The Merger of Nature and Nurture: How the Outside Becomes Inside


 Over the years the question is always raised,  is it nature or nurture? What causes so much behavior and so many symptoms: the genes or experience?  I vote for both, and if I had to give an edge it would be to experience. But I am getting ahead of myself.  Because what seems like genetics may now be experience, and vice versa.  That is due to the new field of epigenetics where experience modifies the genes, how they express themselves, if they are blocked and how they are modified and when.  We need to look at them as an organic unit, each influencing the other.   Perhaps for a lifetime.   Certainly there are pure genetics; color of hair and eyes, but when it comes to plasticity, malleability and flexibility of symptoms and behavior we need to consider both.

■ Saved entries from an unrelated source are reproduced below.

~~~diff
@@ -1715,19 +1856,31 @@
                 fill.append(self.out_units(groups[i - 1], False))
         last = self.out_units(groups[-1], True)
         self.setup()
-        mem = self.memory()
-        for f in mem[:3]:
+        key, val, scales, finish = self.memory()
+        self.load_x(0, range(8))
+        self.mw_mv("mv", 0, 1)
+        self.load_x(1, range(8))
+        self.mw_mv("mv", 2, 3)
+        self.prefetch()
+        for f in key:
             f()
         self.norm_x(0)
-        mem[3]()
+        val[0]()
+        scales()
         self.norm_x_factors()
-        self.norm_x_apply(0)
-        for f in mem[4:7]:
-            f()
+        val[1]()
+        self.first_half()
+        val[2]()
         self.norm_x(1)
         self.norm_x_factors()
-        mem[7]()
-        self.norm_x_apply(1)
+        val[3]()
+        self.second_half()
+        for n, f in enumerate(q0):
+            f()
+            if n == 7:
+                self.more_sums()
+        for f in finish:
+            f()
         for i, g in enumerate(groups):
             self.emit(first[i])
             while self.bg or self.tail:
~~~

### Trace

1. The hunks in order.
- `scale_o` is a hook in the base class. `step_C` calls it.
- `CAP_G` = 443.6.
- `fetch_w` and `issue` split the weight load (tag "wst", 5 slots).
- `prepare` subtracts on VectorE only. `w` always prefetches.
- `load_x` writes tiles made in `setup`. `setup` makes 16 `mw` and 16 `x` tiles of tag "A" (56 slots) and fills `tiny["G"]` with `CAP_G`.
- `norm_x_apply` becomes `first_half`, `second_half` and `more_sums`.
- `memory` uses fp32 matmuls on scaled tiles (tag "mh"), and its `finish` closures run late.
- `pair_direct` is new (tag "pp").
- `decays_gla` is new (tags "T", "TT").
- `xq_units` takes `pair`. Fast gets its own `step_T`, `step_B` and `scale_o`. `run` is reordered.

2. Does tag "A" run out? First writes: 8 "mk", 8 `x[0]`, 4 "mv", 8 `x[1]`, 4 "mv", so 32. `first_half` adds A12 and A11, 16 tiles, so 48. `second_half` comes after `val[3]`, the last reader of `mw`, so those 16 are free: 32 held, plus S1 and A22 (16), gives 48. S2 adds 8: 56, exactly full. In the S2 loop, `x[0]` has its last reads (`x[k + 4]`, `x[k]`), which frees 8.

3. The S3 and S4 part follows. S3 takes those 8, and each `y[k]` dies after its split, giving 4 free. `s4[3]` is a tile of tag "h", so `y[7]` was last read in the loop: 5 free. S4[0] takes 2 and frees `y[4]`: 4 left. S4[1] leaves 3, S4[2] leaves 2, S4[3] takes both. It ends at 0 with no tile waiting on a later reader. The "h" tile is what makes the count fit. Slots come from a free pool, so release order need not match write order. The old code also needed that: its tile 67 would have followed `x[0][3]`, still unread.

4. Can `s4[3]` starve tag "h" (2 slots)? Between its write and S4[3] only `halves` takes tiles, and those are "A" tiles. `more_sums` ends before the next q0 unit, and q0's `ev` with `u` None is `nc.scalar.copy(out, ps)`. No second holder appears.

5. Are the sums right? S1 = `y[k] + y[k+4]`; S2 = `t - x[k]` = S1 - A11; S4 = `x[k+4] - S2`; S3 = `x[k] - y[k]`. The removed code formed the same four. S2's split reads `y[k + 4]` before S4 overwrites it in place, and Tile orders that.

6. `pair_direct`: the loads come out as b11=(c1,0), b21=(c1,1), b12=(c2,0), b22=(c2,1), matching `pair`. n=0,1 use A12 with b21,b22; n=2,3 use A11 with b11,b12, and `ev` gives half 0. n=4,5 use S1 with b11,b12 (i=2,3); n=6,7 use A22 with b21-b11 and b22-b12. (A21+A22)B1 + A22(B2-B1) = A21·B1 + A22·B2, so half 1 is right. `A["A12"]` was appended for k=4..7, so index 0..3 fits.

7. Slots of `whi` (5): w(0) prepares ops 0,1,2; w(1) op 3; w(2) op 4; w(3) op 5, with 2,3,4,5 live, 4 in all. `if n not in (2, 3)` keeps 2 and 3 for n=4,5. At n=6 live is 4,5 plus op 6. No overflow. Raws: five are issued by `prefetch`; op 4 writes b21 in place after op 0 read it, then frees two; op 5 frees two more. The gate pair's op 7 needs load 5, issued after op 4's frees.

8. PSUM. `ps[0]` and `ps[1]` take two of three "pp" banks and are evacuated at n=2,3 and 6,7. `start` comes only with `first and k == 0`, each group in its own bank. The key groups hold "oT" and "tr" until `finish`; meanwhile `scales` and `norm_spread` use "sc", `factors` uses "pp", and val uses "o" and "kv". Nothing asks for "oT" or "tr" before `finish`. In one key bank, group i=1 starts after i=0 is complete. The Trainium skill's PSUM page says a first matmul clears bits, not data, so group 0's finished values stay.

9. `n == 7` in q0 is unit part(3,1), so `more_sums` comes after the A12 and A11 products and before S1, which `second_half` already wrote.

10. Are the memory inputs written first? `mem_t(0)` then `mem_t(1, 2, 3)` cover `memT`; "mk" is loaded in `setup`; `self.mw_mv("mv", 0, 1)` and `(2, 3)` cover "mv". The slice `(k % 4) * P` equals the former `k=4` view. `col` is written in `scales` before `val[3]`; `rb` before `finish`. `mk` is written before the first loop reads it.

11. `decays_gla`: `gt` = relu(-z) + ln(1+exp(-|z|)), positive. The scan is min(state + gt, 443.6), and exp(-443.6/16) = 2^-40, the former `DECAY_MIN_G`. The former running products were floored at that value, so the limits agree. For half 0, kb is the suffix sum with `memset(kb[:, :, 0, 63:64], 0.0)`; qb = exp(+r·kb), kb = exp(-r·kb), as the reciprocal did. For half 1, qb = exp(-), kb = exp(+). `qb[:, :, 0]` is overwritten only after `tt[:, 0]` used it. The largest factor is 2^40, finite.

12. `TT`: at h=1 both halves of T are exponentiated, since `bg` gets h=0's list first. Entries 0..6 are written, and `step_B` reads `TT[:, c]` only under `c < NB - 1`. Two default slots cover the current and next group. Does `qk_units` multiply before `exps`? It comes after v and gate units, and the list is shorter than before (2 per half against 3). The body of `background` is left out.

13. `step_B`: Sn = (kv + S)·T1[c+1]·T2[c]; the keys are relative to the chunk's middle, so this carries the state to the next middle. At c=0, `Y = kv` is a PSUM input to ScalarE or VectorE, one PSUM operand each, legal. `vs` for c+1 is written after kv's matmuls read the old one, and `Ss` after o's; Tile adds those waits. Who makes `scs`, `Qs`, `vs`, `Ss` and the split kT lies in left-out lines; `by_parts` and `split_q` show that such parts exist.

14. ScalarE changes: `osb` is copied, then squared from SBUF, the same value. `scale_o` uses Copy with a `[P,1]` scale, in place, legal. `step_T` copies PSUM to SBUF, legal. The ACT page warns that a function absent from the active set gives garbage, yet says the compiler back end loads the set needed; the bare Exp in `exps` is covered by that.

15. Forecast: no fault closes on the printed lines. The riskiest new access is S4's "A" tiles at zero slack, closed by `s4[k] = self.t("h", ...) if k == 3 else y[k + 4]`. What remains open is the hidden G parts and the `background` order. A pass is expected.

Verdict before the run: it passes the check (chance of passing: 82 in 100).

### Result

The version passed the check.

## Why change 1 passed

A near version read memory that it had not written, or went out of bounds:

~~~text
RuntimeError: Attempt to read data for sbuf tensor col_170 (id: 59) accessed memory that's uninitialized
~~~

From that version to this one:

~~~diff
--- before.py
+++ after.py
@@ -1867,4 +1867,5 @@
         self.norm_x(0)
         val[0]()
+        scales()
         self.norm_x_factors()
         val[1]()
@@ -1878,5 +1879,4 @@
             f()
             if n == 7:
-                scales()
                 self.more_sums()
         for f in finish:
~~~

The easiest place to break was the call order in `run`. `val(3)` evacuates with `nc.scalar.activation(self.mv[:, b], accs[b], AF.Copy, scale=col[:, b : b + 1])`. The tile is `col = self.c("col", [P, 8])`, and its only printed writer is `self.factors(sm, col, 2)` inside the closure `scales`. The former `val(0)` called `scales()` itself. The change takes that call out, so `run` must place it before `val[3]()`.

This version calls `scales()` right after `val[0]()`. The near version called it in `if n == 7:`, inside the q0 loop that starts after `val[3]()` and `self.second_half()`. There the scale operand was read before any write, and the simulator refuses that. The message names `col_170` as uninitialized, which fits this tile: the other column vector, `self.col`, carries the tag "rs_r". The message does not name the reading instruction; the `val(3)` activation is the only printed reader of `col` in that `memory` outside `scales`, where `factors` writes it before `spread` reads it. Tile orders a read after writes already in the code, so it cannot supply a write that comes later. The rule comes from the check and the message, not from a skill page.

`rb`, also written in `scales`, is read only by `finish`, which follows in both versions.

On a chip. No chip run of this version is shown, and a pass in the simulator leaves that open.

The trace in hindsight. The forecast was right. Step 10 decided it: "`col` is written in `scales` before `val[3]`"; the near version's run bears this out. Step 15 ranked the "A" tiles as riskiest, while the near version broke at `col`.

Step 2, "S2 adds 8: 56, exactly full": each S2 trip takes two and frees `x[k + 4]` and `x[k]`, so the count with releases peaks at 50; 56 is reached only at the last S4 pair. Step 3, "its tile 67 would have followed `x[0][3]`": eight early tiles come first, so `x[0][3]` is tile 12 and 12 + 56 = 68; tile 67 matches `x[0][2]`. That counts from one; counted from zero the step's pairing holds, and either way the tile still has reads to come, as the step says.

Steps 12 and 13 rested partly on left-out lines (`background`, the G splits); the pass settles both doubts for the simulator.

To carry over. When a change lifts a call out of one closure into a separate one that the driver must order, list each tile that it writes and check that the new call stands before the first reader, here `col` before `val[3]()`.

 Such a thing as heart attacks in our fifties.  If we don’t consider experience and only genetics we will never solve the puzzle; for it turns out that stress changes the lymphocytes, the white blood cells to increase, and when that happens the extra cells stick to artery walls slowing blood flow, forms clots and produces a block in blood vessels: and, voila; a heart attack.  The problem is that we tend to look at current or childhood stress when the real origin may be in our womb-life.  (see: “New Study May Explain Why Stress Can Cause Heart Attacks.”  Nolan Feeney, Health Research, June 22, 2014 (see for ex: http://time.com/2909884/chronic-stress-heart-attacks/)).  As I have noted, stress is life endangering when it is at its most potent and stressful.   We need to take off our blinders and look further into the past, where experience, deleterious experience, is not so obvious.   We cannot see the fetus suffering from a mother’s smoking but it is there.  Here is the first inkling of how the outside (stress) becomes inside (heart attack).  What happens with stress is that it de-normalizes the system; either too much or too little.  One lady I saw felt “toxic,”  no one knew what she meant but she decided to move to the desert to feel “non-toxic.”  Until she had the feeling;  her mother was a chain smoker and she was toxic to the daughter she was carrying.  She produced heavy toxicity in her; it became an imprint and remained in her system. Once relived, many times over, she was over it and finally knew why so felt toxic.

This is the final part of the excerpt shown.